WORK TO BE COMPLETED:
Of all the lines below, return only those starting with the line holding "Tile rg6_7_7144 (needed" and going on through the line holding "Tile w2_0_4_7612 (needed", exactly as written.

Items from a dataset
▼

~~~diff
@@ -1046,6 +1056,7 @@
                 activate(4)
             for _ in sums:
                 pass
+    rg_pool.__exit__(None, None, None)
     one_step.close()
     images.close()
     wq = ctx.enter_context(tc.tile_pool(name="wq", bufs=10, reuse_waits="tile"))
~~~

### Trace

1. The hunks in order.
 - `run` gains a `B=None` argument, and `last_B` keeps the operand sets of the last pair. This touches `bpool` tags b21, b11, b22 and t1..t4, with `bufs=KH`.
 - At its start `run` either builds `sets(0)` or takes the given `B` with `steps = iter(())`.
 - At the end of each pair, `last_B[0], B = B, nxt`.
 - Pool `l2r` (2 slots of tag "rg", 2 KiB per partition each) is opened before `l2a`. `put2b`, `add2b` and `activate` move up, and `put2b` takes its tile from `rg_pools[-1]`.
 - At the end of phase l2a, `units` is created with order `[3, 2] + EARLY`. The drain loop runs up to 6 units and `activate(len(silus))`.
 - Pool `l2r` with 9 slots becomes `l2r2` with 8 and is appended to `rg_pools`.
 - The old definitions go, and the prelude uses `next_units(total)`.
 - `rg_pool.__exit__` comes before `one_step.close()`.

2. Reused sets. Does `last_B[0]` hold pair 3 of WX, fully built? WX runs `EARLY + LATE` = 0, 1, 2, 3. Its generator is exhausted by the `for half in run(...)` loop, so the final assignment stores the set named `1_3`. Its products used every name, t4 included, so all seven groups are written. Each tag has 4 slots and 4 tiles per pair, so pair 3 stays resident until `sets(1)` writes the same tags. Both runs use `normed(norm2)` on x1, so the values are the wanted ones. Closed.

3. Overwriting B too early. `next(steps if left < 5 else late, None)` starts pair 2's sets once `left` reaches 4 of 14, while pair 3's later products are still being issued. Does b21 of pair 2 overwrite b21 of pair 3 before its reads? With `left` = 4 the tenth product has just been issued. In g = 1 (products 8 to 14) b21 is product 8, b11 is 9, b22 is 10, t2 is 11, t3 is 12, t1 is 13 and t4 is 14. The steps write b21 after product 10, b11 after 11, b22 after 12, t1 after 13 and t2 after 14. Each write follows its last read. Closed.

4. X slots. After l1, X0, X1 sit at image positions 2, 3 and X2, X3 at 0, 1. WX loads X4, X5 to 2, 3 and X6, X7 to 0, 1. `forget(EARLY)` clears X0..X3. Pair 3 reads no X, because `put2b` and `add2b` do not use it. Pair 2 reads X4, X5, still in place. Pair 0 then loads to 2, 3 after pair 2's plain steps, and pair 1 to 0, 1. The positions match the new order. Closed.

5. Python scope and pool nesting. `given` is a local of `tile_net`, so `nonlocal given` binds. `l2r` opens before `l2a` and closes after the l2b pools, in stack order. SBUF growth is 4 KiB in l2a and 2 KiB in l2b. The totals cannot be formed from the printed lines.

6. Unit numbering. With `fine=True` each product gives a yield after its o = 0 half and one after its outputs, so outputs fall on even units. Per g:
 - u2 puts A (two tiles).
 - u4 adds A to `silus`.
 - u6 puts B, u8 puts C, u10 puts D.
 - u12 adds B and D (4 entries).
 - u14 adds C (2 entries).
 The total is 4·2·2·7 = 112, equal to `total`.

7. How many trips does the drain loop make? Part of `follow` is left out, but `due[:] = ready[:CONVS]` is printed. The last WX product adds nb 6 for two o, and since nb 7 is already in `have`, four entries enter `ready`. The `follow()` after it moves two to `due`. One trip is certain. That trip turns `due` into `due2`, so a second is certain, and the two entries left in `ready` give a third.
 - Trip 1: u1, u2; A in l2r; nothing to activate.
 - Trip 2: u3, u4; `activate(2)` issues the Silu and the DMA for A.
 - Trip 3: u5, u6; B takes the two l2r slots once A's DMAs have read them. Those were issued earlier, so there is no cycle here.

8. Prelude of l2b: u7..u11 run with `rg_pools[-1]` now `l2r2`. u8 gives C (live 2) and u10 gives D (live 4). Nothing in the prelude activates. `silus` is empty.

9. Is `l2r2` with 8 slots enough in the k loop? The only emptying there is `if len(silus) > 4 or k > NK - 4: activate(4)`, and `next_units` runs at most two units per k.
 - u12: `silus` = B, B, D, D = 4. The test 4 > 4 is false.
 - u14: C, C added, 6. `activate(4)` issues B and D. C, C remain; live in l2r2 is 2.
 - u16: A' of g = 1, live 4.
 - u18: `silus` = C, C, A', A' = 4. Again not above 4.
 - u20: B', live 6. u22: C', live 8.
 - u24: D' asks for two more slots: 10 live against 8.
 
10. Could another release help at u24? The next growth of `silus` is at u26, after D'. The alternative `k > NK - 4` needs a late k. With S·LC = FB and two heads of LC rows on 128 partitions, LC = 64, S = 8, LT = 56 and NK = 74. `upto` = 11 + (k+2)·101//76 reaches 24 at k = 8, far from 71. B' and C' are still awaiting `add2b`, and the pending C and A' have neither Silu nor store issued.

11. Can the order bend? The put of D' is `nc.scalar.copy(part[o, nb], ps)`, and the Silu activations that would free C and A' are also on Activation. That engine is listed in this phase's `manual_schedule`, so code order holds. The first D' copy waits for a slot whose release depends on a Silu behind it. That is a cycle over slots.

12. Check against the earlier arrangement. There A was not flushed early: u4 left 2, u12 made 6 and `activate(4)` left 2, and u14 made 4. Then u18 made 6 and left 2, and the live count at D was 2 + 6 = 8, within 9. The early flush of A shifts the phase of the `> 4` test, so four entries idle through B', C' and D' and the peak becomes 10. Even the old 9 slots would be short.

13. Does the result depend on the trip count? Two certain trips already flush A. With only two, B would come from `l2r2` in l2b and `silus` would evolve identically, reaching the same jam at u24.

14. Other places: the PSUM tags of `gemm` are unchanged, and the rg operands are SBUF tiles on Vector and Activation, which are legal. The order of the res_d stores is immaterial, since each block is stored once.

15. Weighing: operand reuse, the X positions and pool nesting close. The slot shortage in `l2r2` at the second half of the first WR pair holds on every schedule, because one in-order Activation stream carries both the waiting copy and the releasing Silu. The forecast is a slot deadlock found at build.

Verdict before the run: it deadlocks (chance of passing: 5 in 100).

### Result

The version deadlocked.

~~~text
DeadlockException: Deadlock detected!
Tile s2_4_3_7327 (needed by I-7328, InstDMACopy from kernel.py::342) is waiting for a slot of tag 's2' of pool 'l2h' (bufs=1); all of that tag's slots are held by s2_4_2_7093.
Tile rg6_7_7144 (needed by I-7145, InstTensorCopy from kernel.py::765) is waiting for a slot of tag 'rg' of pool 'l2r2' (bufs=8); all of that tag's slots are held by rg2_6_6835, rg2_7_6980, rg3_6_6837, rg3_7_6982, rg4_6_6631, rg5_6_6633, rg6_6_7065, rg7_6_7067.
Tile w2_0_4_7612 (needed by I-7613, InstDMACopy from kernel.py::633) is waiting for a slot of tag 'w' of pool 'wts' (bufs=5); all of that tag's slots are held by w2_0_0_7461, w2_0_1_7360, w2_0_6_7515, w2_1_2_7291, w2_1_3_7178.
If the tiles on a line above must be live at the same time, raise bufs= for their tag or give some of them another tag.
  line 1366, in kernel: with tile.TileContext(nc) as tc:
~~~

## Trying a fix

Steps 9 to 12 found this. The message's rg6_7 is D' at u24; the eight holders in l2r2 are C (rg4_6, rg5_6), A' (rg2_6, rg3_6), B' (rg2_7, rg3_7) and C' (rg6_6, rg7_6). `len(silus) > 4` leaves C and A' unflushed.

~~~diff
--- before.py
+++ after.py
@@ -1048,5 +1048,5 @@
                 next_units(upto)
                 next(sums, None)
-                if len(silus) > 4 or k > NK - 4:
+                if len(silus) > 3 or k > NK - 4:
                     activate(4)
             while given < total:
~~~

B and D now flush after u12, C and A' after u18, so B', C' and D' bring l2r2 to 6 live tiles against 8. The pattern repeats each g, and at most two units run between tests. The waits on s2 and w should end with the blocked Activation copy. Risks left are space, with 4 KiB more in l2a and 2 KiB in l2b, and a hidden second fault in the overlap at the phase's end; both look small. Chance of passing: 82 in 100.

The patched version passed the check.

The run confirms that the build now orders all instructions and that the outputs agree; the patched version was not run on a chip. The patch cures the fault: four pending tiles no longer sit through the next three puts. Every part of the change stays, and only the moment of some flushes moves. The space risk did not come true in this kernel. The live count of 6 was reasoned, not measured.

▲

TASK RESULT:
Tile rg6_7_7144 (needed by I-7145, InstTensorCopy from kernel.py::765) is waiting for a slot of tag 'rg' of pool 'l2r2' (bufs=8); all of that tag's slots are held by rg2_6_6835, rg2_7_6980, rg3_6_6837, rg3_7_6982, rg4_6_6631, rg5_6_6633, rg6_6_7065, rg7_6_7067.
Tile w2_0_4_7612 (needed by I-7613, InstDMACopy from kernel.py::633) is waiting for a slot of tag 'w' of pool 'wts' (bufs=5); all of that tag's slots are held by w2_0_0_7461, w2_0_1_7360, w2_0_6_7515, w2_1_2_7291, w2_1_3_7178.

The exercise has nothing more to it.